I think I am lucky, because I tend to gravitate toward the “normal” weight for my height, if I eat regular portions. I gained some weight due to eating out too much, and finishing all my food regardless of how large the portion was, since I tend to eat what is put in front of me. I am now slightly overweight. When I eat out, I am trying to order smaller meals, or healthier foods, or take the rest home if I don’t want it anymore, instead of eating it all. Doing this, I’ve lost 10 pounds already, within the past couple of months or so.
I like food more than I care about what other people think of my looks.
Also, I’ve never been really overweight.
I never knew anyone that had an ED in highschool other then maybe typical teenage overeating of poor food.
I went from one extreme to the other. I was chubby/fat in HS, probably 30 - 50 lbs. (depending on the year) overweight and that transferred into adulthood. Then, at about 23, even though I’d already started going to the gym and being active, and had lost about 20 lbs., I decided to diet. I lost weight. Oh look, if I eat even less, I’ll lose more. Then I started obsessing about how many calories I ate. Then the total I could eat became less and less. Then I decided that if I ate 800 calories, I had to burn AT LEAST that amount at the gym on the machine. Any extra stuff I did didn’t count.
After a year and a bit (and losing a grand total of 80 lbs. from my heaviest to my lightest) I couldn’t do it anymore and decided I still liked food. So started the binge and purge cycle, which mostly kept the weight off. The I got drunk one night and told my BF. And THAT is when recovery started. He made me get help. I still struggle, but I’m a LOT healthier now.

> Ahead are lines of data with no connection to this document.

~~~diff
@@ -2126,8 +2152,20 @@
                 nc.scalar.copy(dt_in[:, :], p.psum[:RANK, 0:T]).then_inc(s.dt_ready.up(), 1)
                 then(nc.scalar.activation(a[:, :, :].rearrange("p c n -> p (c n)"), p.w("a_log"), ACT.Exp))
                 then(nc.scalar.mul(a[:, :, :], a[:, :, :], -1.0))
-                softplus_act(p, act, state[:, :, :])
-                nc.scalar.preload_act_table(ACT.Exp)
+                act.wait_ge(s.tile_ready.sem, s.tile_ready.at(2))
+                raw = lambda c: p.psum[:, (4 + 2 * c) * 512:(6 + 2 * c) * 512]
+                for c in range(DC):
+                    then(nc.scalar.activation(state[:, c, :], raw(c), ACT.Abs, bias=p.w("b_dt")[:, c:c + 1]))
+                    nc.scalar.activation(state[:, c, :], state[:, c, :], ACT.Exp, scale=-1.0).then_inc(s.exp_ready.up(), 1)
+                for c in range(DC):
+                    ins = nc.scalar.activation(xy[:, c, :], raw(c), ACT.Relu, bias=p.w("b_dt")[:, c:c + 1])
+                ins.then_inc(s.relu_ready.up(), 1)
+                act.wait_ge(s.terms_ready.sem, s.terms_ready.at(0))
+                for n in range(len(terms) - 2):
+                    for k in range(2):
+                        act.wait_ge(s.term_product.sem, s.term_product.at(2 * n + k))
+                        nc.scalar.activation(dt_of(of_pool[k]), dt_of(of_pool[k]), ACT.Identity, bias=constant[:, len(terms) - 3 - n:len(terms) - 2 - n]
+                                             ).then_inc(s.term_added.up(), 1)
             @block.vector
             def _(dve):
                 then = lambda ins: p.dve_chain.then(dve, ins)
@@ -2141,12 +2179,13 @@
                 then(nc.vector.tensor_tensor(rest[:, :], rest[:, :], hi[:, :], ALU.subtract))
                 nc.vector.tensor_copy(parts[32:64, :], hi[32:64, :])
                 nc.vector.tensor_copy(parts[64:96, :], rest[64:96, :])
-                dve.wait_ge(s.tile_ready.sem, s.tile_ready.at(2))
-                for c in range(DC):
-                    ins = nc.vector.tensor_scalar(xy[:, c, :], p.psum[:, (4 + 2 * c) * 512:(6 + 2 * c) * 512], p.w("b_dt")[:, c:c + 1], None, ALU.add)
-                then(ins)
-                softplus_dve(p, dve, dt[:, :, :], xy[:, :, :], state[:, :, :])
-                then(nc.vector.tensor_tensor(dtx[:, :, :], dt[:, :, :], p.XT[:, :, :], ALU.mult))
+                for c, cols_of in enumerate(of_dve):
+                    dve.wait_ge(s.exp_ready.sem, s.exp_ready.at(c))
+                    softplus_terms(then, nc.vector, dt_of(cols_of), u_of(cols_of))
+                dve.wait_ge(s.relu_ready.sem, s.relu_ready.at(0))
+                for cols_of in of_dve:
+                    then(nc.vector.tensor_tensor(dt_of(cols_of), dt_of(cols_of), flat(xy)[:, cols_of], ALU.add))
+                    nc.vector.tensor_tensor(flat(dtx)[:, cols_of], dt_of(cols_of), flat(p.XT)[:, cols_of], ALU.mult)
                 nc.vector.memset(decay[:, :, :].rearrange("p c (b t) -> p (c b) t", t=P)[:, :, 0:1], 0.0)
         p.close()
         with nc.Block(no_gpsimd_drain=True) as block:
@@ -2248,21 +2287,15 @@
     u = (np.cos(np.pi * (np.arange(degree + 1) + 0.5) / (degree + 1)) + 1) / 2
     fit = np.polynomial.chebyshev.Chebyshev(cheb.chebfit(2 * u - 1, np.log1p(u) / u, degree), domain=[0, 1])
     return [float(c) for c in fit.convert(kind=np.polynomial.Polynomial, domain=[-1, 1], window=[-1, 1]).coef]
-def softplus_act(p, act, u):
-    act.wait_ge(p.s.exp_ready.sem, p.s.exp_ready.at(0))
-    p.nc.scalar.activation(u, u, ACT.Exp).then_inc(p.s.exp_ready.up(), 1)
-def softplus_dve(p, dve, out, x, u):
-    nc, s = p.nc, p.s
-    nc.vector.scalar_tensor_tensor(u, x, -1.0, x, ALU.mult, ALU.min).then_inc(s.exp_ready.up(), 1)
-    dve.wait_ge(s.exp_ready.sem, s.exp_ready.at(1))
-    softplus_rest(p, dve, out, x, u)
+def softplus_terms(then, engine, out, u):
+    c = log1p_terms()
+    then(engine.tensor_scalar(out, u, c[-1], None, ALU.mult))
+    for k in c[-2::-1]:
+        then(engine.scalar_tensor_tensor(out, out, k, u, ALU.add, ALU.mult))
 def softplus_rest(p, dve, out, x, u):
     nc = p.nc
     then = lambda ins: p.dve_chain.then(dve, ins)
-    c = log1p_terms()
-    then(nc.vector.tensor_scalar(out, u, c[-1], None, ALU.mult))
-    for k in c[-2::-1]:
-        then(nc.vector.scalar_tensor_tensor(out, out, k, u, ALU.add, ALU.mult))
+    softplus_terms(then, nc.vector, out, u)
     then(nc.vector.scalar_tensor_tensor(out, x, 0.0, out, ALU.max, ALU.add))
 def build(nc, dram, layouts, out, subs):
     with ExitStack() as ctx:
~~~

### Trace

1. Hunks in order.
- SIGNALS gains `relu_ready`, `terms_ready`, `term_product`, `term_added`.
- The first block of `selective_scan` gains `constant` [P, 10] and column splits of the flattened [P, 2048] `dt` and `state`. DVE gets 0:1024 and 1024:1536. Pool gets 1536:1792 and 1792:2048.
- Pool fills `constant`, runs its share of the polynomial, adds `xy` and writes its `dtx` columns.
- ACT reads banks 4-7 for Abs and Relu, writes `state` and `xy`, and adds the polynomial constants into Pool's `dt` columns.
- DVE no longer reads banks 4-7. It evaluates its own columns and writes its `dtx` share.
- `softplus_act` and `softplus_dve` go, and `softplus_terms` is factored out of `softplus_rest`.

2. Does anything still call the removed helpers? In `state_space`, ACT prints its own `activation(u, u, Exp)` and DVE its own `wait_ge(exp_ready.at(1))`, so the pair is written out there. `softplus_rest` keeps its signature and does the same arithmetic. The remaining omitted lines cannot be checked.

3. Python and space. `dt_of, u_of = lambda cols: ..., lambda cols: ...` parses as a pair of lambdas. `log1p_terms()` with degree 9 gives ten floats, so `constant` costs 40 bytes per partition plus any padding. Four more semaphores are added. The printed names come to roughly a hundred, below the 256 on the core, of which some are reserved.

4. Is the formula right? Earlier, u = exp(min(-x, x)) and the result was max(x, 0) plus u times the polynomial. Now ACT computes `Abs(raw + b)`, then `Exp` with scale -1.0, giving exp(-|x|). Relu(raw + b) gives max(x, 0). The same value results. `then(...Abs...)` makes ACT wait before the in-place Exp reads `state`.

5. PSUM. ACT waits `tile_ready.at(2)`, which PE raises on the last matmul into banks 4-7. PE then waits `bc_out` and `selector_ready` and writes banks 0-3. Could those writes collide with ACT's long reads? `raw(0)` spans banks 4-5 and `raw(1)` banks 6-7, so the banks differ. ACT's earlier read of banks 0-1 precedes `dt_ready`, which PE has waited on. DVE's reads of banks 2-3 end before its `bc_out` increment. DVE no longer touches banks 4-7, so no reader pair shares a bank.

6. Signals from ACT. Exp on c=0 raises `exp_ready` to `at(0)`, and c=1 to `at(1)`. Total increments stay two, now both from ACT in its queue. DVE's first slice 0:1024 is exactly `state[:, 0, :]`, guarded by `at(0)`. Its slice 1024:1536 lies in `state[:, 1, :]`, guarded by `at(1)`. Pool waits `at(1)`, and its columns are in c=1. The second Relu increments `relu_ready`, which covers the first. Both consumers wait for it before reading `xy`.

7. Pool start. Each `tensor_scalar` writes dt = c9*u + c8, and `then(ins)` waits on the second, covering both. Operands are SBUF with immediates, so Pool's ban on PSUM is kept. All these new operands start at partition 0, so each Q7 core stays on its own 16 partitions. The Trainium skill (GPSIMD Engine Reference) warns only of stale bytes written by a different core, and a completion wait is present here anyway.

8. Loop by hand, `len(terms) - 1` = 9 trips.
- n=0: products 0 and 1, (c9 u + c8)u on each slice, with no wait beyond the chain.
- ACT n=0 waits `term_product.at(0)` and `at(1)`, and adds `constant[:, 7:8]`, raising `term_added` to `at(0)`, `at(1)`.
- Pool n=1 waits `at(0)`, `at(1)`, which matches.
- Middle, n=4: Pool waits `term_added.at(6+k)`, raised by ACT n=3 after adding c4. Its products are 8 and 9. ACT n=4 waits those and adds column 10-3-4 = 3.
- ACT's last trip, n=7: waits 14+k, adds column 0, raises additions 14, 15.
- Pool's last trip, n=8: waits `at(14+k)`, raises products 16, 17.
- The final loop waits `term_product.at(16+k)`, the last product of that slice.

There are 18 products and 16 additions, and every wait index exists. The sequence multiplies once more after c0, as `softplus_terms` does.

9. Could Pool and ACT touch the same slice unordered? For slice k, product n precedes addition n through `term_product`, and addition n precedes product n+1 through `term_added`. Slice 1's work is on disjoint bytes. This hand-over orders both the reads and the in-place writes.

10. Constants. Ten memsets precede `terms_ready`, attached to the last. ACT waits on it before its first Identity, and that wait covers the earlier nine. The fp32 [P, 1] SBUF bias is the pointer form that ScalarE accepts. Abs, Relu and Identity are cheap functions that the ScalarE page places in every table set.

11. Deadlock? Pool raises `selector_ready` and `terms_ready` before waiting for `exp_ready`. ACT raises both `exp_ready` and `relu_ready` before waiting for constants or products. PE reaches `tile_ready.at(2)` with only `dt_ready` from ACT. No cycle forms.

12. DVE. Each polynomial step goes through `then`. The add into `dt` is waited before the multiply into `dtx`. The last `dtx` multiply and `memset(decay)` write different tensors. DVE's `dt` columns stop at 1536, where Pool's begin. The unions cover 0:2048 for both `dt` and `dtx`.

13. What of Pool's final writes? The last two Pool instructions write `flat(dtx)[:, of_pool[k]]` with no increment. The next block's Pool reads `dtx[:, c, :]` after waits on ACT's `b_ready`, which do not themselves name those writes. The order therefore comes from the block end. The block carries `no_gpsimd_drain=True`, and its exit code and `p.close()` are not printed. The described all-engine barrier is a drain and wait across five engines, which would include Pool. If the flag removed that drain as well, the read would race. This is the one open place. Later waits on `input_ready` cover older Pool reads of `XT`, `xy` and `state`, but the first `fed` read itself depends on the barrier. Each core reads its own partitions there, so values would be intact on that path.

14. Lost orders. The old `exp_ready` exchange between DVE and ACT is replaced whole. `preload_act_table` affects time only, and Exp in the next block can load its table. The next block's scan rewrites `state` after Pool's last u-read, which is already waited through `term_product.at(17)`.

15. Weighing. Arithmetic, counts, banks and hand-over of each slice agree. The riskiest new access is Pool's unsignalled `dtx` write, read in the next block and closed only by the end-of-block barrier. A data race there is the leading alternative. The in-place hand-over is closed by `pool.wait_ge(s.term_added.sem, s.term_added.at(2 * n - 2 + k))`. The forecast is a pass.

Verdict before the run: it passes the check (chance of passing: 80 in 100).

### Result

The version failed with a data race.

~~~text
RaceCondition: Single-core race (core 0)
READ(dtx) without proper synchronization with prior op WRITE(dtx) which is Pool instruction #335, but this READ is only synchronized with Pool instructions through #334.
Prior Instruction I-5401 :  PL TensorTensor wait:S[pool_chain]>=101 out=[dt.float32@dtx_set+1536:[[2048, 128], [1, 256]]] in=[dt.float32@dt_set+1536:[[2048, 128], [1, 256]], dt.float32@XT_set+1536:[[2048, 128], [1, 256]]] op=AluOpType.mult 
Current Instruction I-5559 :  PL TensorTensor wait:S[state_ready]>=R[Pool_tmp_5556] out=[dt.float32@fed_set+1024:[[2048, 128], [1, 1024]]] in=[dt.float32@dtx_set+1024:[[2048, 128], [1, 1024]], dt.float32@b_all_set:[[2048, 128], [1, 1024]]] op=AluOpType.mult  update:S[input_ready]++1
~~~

I haven’t always have the healthiest relationship with food, though I’m not sure I’d consider it a disorder. A lot of women I know eat when they’re depressed, but I eat when I’m bored. I spent a large portion of my life from elementary school through part of high school in a deep depression. I just didn’t care much and spent a lot of time inside after 6th grade bored, snacking, not caring enough to exercise.
It’s funny, but looking back I actually had a better body image than I thought. There were times that I didn’t like my looks (usually after some jerk kid or my brother insulted me), but usually I was more self-conscious about my clothes; I hated those clothes so much… bleh.
I’m much the same now, though I recognize my boredom-eating for what it is and try not to do that so much. I’m still overweight, but I carry it pretty well and just dislike my belly. All in all I’d say I’m pretty normal.